Si por azar del destino apareciera un No.3 en condiciones de encenderse, el maridaje debería respetar su carácter delicado. En territorio colombiano, tres opciones lo acompañarían sin eclipsarlo:

  • Café del Huila, método V60 o chemex: La acidez cítrica y el cuerpo medio de los granos de Pitalito o Palestina dialogarían con el perfil terroso del puro, sin competir por atención.
  • Ron Dictador 20 años: El dulzor de la madera tostada y las notas de caramelo del ron de Cartagena complementarían el cierre especiado del habano.
  • Chocolate santandereano 70% cacao: La amargura controlada y el perfil frutado del cacao de San Vicente de Chucurí reforzarían las notas de chocolate amargo del tramo final.

Evitaría los destilados agresivos —whisky de turba, aguardientes jóvenes— que habrían anulado la conversación antes de empezar.

¿Para quién es este puro?

El H. Upmann No.3 ya no es para nadie en sentido práctico: es un fantasma del humidor, un nombre que aparece en catálogos antiguos y en conversaciones de coleccionistas. Sin embargo, su legado permanece relevante para quienes buscan comprender la evolución del gusto cubano. Si encuentra un ejemplar auténtico, el coleccionista deberá decidir entre preservarlo como testimonio o consumirlo como experiencia irrepetible.

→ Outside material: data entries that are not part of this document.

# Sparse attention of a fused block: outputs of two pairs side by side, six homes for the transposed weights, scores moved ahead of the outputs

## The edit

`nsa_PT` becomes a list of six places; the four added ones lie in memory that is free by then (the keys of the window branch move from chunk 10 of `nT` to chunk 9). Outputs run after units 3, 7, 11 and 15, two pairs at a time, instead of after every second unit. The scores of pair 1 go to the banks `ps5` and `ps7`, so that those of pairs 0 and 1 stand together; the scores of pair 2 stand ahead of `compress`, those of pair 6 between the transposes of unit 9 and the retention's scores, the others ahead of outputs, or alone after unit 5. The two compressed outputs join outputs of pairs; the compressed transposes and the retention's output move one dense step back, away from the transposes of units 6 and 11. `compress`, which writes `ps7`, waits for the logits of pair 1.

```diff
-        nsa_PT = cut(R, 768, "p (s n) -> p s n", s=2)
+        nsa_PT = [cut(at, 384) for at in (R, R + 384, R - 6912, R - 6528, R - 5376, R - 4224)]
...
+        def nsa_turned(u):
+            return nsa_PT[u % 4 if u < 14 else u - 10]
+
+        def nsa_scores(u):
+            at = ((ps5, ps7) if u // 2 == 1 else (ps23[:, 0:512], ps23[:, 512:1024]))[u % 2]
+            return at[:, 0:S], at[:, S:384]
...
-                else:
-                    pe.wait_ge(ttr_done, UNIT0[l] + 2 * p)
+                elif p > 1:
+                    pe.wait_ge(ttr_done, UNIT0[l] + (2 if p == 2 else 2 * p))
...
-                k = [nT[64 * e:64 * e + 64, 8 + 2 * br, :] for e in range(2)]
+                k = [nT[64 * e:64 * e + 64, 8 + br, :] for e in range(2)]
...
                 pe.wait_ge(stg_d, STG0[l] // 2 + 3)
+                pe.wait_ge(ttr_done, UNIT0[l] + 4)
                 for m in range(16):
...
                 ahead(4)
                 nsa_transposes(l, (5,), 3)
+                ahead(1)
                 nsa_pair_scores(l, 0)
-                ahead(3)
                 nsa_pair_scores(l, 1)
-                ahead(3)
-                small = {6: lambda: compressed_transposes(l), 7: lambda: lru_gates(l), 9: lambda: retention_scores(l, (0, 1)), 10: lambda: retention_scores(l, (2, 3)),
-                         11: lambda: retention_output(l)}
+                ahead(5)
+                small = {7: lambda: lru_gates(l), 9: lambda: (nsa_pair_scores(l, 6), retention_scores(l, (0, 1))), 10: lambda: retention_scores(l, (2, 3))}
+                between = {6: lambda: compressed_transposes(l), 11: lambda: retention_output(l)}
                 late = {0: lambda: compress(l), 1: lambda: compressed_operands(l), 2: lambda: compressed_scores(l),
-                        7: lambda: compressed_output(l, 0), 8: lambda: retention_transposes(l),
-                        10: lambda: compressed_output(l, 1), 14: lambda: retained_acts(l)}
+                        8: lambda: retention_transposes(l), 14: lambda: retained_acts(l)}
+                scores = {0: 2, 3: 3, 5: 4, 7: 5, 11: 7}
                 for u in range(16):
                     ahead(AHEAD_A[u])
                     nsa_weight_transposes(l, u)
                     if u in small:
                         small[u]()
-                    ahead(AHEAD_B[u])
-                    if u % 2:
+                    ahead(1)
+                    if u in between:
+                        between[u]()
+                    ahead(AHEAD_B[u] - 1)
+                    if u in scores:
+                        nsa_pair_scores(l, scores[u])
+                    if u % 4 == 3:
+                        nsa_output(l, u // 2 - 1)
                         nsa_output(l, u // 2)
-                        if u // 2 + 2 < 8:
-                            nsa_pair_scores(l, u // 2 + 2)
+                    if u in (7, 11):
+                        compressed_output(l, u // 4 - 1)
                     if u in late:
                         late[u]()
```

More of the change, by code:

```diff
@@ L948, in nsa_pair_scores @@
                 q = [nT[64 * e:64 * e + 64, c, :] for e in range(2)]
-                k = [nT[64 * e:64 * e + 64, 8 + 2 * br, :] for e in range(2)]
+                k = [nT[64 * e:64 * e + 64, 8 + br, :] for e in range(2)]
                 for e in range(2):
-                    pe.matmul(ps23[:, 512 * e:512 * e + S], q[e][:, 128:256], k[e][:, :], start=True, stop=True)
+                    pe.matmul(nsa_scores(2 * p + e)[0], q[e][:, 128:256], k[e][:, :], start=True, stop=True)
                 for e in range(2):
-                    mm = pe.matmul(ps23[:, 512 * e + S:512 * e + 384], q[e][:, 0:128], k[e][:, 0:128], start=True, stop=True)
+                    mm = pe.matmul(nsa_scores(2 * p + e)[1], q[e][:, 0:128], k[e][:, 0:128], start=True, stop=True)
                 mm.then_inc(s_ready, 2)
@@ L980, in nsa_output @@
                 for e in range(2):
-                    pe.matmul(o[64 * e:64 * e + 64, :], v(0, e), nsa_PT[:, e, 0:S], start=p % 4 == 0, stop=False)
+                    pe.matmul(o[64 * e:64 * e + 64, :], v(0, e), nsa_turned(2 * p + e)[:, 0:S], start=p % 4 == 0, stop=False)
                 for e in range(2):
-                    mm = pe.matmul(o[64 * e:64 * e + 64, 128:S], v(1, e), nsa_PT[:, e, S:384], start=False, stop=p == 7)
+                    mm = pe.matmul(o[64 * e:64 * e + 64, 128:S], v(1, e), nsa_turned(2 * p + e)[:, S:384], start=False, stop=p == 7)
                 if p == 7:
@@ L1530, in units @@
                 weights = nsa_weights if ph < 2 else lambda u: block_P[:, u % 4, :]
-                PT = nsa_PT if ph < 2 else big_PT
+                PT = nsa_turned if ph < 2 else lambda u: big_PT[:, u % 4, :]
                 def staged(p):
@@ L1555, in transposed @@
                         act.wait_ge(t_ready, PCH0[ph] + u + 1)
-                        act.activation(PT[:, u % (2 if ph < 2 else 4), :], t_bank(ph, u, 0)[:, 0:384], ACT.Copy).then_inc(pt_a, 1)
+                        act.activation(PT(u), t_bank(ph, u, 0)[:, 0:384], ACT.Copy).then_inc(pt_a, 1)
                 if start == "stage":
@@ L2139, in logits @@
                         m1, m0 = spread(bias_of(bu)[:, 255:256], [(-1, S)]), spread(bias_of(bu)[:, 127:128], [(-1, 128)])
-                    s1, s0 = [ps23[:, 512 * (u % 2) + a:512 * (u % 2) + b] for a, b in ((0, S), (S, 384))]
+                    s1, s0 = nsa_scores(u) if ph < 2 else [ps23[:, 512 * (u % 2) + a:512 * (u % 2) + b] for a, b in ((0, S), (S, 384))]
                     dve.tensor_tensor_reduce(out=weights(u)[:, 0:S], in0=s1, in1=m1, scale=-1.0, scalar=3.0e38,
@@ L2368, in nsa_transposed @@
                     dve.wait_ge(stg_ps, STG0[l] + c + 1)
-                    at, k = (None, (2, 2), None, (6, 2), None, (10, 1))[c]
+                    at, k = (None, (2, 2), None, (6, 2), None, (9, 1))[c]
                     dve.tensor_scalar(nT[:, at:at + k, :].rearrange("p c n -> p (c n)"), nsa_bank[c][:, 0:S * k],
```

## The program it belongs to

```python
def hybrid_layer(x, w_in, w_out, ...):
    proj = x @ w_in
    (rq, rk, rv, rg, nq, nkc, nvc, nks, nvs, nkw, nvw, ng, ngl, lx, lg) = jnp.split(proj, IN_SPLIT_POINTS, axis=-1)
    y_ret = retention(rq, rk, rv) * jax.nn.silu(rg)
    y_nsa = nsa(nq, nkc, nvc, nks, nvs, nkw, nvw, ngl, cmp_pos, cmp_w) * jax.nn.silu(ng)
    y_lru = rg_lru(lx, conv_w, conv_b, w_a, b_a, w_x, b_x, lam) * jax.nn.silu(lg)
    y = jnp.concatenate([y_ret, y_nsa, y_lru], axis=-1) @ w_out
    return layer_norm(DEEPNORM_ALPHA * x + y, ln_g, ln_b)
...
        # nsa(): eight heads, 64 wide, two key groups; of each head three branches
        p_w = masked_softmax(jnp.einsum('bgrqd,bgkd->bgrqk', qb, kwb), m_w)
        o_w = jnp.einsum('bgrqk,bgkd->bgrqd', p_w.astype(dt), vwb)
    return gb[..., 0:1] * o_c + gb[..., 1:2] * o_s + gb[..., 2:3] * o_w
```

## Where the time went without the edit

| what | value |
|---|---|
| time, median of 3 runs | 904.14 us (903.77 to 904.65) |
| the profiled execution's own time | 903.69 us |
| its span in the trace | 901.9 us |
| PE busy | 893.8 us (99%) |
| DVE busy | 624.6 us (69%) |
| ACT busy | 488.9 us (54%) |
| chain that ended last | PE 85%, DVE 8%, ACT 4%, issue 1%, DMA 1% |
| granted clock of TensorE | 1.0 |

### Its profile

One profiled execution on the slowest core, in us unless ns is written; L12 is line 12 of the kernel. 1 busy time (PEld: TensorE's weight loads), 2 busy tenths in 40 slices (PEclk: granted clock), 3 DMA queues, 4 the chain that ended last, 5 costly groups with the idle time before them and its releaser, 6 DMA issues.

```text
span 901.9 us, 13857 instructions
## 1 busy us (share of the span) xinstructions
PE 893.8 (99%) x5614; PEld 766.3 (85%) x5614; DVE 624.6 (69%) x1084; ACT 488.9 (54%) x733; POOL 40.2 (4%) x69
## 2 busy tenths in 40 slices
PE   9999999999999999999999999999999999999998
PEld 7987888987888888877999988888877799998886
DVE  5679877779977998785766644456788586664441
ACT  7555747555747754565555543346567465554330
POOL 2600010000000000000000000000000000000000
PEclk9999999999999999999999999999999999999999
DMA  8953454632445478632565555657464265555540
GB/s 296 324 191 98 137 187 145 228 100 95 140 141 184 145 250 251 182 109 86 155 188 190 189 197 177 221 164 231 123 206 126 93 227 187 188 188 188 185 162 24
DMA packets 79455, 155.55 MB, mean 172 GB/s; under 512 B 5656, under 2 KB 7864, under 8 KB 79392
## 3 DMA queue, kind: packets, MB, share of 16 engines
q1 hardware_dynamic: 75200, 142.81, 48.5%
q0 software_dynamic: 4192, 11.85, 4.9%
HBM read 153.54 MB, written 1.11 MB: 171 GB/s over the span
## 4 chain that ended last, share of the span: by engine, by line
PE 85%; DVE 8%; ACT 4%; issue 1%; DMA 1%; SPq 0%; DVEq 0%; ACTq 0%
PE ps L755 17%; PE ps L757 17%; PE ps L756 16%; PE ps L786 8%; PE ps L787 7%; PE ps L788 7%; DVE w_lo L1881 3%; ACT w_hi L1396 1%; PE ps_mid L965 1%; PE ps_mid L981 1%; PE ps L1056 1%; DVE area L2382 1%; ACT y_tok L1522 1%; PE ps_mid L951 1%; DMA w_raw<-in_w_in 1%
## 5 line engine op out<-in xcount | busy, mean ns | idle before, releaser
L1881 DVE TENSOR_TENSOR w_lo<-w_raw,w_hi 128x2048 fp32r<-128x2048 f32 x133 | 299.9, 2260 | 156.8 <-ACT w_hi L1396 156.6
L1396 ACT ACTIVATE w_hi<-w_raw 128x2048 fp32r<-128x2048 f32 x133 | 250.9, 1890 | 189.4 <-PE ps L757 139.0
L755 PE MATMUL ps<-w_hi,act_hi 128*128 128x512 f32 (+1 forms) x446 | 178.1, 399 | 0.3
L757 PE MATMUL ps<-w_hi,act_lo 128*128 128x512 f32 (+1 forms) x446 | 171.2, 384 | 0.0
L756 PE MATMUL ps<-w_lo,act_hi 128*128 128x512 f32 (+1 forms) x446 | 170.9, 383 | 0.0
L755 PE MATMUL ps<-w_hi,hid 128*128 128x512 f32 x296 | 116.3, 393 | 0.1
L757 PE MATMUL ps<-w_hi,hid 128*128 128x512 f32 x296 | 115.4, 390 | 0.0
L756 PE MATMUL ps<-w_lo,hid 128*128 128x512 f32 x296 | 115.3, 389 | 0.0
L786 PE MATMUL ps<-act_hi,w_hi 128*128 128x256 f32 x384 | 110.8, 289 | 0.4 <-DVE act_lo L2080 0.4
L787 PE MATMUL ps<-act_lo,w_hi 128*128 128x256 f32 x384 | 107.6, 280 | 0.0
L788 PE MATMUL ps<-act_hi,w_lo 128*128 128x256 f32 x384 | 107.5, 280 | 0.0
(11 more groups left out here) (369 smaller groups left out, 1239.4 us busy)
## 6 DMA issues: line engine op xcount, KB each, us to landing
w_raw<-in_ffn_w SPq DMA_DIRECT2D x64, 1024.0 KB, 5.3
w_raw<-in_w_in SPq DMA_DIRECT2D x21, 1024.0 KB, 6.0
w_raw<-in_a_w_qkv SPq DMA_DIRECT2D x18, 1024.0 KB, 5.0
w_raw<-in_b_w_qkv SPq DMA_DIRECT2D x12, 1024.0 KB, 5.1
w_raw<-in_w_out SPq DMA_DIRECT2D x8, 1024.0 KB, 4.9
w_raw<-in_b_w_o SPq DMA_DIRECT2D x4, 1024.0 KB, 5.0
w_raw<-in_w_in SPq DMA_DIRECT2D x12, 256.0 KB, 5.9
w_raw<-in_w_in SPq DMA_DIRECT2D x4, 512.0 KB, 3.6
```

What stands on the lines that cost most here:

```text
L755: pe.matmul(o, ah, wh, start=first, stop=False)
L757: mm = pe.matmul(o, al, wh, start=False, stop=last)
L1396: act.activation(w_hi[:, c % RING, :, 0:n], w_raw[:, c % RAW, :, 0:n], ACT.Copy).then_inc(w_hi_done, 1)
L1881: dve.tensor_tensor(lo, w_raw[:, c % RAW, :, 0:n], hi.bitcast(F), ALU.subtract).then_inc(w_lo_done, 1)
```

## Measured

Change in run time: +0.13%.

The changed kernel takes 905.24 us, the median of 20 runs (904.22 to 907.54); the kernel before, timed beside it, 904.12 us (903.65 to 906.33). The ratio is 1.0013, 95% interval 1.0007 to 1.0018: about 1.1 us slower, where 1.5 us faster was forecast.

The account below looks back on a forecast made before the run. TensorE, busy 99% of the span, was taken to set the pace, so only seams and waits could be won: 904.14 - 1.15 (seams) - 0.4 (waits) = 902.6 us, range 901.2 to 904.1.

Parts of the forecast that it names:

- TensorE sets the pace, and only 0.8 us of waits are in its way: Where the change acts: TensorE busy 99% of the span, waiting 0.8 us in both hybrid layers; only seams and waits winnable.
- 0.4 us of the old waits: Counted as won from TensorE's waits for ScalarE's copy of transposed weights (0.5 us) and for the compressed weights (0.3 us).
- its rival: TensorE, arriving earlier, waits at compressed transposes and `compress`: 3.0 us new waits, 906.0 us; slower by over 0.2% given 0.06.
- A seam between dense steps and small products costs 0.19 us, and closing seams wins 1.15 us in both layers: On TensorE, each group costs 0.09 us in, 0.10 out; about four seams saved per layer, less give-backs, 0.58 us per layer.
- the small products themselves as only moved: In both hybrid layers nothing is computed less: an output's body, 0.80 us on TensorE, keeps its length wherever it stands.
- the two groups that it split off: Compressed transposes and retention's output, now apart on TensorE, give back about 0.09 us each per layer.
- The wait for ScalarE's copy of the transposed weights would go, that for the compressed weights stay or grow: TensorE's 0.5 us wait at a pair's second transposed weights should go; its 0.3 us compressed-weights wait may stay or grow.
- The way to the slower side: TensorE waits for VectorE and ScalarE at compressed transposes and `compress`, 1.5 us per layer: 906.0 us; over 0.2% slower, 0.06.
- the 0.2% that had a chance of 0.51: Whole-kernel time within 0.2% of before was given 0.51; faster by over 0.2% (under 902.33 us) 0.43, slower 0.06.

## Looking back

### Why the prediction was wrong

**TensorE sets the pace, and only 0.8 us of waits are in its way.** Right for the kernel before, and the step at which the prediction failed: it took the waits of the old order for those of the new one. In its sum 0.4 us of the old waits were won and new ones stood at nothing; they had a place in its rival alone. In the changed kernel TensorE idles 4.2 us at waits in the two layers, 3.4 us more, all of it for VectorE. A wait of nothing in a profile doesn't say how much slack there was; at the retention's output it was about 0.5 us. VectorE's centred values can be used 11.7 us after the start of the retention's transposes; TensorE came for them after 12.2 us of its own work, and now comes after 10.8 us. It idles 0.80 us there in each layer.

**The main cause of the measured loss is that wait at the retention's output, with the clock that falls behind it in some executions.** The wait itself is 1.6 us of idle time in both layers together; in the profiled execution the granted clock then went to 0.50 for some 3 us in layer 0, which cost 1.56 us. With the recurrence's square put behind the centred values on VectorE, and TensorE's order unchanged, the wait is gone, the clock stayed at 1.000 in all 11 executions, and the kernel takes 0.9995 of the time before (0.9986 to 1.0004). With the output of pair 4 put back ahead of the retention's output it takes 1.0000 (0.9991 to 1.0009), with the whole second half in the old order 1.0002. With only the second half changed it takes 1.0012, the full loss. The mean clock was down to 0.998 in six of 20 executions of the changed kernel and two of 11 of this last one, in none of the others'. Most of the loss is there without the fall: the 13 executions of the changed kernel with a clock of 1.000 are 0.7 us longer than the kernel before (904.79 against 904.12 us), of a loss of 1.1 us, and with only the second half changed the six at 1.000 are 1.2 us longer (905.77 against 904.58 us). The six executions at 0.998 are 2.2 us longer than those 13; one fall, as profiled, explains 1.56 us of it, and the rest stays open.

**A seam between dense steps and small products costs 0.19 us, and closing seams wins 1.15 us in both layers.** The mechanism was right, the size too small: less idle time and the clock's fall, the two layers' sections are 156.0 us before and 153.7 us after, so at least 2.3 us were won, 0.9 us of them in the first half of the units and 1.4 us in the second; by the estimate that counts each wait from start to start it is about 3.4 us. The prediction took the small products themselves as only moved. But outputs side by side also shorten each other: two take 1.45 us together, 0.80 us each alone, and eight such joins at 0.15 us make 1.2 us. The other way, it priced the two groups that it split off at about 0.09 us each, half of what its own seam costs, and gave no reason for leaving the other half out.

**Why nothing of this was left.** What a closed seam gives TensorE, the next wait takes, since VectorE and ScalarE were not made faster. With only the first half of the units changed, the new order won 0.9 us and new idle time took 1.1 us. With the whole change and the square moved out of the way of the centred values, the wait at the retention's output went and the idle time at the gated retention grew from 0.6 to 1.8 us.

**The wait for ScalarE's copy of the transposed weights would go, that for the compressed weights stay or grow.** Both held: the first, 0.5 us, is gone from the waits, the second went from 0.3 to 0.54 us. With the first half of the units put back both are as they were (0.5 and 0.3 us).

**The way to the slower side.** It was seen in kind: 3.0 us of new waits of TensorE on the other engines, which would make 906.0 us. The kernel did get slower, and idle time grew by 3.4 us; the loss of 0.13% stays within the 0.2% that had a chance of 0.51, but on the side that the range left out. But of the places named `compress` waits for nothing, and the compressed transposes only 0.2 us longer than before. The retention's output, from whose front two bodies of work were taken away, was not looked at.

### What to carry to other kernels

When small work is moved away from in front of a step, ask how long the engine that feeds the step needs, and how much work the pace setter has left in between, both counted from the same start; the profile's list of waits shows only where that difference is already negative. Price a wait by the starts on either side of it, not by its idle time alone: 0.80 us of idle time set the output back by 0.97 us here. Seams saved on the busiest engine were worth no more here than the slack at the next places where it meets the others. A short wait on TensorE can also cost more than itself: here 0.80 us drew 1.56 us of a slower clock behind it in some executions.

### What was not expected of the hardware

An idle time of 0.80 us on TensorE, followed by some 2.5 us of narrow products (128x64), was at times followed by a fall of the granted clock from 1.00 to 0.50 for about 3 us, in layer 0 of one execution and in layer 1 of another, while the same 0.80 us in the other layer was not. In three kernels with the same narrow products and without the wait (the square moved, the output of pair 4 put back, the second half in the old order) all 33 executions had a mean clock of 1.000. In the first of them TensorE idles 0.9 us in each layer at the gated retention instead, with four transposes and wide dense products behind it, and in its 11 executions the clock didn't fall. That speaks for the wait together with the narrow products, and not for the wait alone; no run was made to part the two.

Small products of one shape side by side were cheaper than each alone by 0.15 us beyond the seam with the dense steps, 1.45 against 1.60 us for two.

Para el fumador contemporáneo, el No.3 ofrece una lección de modos: en tiempos de cepos 56 y puros que duran dos horas, este habano recordaba que la grandeza no requiere volumen. Quien disfruta hoy un H. Upmann Magnum 46 o un Connoisseur No.1 hereda algo de esa misma filosofía: tabaco que respira, que no apremia, que confía en la paciencia del fumador.

En el mercado actual, los No.3 originales alcanzan precios de subasta que desconectan al puro de su función primigenia. Quien los posee guarda un fragmento de la memoria habanera, no una invitación a la mesa.